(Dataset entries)
*** Block opens ***

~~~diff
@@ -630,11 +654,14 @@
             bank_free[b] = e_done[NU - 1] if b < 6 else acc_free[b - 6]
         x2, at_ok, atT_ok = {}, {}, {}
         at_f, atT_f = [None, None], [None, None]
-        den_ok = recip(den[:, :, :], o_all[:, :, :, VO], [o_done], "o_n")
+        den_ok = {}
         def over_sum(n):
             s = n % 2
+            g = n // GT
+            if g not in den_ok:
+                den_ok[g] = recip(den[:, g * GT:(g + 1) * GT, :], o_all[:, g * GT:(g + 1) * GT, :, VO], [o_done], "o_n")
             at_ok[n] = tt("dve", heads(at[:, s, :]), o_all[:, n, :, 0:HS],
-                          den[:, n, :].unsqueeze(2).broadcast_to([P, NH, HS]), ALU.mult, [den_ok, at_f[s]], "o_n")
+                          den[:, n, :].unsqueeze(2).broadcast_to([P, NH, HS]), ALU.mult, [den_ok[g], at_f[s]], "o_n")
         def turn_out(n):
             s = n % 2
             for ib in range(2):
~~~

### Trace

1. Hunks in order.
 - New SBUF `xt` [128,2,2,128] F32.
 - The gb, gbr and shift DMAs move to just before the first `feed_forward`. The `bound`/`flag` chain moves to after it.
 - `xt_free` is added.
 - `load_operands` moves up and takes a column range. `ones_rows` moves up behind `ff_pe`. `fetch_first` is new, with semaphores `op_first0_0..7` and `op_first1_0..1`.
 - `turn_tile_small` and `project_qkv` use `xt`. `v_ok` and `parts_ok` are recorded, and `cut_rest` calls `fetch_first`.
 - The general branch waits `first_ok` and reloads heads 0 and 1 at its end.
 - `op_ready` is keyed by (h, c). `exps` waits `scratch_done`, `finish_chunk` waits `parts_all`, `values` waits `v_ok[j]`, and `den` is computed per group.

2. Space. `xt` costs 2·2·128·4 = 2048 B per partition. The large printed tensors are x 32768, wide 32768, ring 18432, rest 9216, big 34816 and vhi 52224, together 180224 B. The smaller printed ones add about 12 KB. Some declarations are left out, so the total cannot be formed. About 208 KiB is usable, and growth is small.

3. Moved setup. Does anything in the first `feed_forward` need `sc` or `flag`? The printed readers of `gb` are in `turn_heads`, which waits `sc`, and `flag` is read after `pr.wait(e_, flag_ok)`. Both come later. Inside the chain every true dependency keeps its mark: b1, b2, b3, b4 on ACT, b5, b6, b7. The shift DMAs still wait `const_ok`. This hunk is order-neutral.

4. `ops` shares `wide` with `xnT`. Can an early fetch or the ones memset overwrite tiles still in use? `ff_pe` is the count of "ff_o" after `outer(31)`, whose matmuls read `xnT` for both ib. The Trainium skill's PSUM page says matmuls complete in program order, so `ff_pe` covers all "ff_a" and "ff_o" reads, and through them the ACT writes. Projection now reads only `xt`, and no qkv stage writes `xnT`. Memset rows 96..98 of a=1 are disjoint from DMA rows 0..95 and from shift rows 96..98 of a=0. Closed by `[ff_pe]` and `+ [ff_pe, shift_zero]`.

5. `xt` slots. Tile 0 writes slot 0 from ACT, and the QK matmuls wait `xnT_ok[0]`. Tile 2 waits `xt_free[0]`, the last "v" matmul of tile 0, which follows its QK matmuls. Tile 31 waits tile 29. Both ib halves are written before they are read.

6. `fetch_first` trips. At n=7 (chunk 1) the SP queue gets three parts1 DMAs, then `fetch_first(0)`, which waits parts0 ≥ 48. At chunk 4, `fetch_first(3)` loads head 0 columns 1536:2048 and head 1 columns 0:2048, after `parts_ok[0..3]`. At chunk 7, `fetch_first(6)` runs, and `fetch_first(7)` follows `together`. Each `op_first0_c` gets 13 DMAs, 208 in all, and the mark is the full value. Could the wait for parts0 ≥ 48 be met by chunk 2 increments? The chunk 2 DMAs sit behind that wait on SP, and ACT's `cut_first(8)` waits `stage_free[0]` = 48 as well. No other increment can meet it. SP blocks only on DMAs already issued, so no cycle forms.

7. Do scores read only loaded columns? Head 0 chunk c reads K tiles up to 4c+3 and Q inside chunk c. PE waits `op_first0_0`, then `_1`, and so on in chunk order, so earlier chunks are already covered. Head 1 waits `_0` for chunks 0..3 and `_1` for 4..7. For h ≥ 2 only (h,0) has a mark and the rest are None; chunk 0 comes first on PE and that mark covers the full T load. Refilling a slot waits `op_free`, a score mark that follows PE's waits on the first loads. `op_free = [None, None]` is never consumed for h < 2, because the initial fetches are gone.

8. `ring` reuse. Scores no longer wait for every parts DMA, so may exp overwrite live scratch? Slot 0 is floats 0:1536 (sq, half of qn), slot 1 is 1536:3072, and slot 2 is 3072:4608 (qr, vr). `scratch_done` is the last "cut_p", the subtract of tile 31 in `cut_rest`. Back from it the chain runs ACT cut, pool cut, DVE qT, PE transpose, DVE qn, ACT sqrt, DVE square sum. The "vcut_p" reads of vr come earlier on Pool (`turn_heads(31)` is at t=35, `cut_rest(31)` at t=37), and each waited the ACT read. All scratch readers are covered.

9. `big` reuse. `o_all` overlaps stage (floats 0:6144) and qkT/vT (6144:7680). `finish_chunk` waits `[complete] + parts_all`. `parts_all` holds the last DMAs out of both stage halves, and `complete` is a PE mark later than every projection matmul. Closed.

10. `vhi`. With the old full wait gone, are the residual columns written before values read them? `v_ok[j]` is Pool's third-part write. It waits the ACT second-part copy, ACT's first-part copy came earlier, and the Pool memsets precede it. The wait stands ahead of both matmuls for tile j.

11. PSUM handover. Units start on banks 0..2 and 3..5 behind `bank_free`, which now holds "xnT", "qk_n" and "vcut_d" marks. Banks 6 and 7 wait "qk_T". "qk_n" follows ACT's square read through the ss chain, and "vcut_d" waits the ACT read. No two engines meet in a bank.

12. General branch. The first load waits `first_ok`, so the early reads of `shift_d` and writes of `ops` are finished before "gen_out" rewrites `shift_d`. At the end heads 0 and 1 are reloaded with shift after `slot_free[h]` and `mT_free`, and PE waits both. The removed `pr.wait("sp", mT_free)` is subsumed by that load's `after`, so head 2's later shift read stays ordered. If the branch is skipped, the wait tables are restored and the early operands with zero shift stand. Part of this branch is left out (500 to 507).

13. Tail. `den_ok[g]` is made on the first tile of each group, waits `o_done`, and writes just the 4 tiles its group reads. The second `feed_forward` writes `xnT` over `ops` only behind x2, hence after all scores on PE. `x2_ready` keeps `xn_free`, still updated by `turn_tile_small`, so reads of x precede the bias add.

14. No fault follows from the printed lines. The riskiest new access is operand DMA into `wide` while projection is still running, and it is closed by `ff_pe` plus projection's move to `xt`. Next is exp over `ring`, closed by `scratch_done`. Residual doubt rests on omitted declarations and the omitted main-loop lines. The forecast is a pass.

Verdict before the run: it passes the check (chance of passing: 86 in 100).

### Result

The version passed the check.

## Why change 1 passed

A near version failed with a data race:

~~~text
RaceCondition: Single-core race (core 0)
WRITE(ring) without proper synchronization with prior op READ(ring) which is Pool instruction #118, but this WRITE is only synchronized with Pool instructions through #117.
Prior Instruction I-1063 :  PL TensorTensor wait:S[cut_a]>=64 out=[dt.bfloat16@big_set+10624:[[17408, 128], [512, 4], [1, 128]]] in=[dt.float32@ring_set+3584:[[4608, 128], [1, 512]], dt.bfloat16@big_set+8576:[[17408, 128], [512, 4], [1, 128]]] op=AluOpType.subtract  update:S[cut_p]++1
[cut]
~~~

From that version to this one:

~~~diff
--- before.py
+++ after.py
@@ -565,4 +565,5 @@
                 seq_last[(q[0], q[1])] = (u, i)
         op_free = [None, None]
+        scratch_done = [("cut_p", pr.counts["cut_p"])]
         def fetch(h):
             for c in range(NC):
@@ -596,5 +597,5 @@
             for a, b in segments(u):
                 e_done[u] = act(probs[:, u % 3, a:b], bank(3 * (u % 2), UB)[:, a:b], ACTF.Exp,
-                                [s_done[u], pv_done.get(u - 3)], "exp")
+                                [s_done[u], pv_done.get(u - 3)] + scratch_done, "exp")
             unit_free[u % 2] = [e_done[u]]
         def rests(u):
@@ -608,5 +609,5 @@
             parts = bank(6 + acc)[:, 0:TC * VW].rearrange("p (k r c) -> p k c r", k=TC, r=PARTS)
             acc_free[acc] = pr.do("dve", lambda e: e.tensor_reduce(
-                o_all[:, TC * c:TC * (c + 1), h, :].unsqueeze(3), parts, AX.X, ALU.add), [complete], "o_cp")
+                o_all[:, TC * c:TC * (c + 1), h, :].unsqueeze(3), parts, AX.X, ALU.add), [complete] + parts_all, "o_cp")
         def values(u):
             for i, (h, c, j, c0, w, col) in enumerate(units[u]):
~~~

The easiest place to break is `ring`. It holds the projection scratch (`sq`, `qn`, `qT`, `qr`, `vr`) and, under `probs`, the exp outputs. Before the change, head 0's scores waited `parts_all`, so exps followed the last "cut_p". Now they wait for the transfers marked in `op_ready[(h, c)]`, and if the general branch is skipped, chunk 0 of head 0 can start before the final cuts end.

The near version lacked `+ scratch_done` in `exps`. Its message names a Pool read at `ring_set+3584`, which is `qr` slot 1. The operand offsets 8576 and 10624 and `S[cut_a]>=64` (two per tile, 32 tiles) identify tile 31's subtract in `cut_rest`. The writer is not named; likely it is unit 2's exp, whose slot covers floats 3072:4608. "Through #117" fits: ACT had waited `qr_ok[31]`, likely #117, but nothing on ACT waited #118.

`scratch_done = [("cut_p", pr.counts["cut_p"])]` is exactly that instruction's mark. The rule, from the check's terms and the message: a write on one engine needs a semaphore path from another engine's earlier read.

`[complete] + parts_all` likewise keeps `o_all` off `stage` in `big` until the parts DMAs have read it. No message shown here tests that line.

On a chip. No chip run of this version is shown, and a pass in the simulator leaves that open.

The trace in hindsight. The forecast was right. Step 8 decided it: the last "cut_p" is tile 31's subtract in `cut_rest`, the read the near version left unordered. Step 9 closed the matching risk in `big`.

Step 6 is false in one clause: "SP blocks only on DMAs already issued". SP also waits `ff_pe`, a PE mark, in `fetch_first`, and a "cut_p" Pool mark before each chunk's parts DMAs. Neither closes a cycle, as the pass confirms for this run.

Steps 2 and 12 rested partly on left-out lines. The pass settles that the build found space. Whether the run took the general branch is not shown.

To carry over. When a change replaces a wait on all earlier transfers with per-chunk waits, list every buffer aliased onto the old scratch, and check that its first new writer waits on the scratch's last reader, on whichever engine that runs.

*** Block closes ***

_Prompt:_ Look above for the line containing "growth is small.". Output from there through the line containing "Can an early", exactly and inclusively.

_Reply to the task:_
2. Space. `xt` costs 2·2·128·4 = 2048 B per partition. The large printed tensors are x 32768, wide 32768, ring 18432, rest 9216, big 34816 and vhi 52224, together 180224 B. The smaller printed ones add about 12 KB. Some declarations are left out, so the total cannot be formed. About 208 KiB is usable, and growth is small.

3. Moved setup. Does anything in the first `feed_forward` need `sc` or `flag`? The printed readers of `gb` are in `turn_heads`, which waits `sc`, and `flag` is read after `pr.wait(e_, flag_ok)`. Both come later. Inside the chain every true dependency keeps its mark: b1, b2, b3, b4 on ACT, b5, b6, b7. The shift DMAs still wait `const_ok`. This hunk is order-neutral.

4. `ops` shares `wide` with `xnT`. Can an early fetch or the ones memset overwrite tiles still in use? `ff_pe` is the count of "ff_o" after `outer(31)`, whose matmuls read `xnT` for both ib. The Trainium skill's PSUM page says matmuls complete in program order, so `ff_pe` covers all "ff_a" and "ff_o" reads, and through them the ACT writes. Projection now reads only `xt`, and no qkv stage writes `xnT`. Memset rows 96..98 of a=1 are disjoint from DMA rows 0..95 and from shift rows 96..98 of a=0. Closed by `[ff_pe]` and `+ [ff_pe, shift_zero]`.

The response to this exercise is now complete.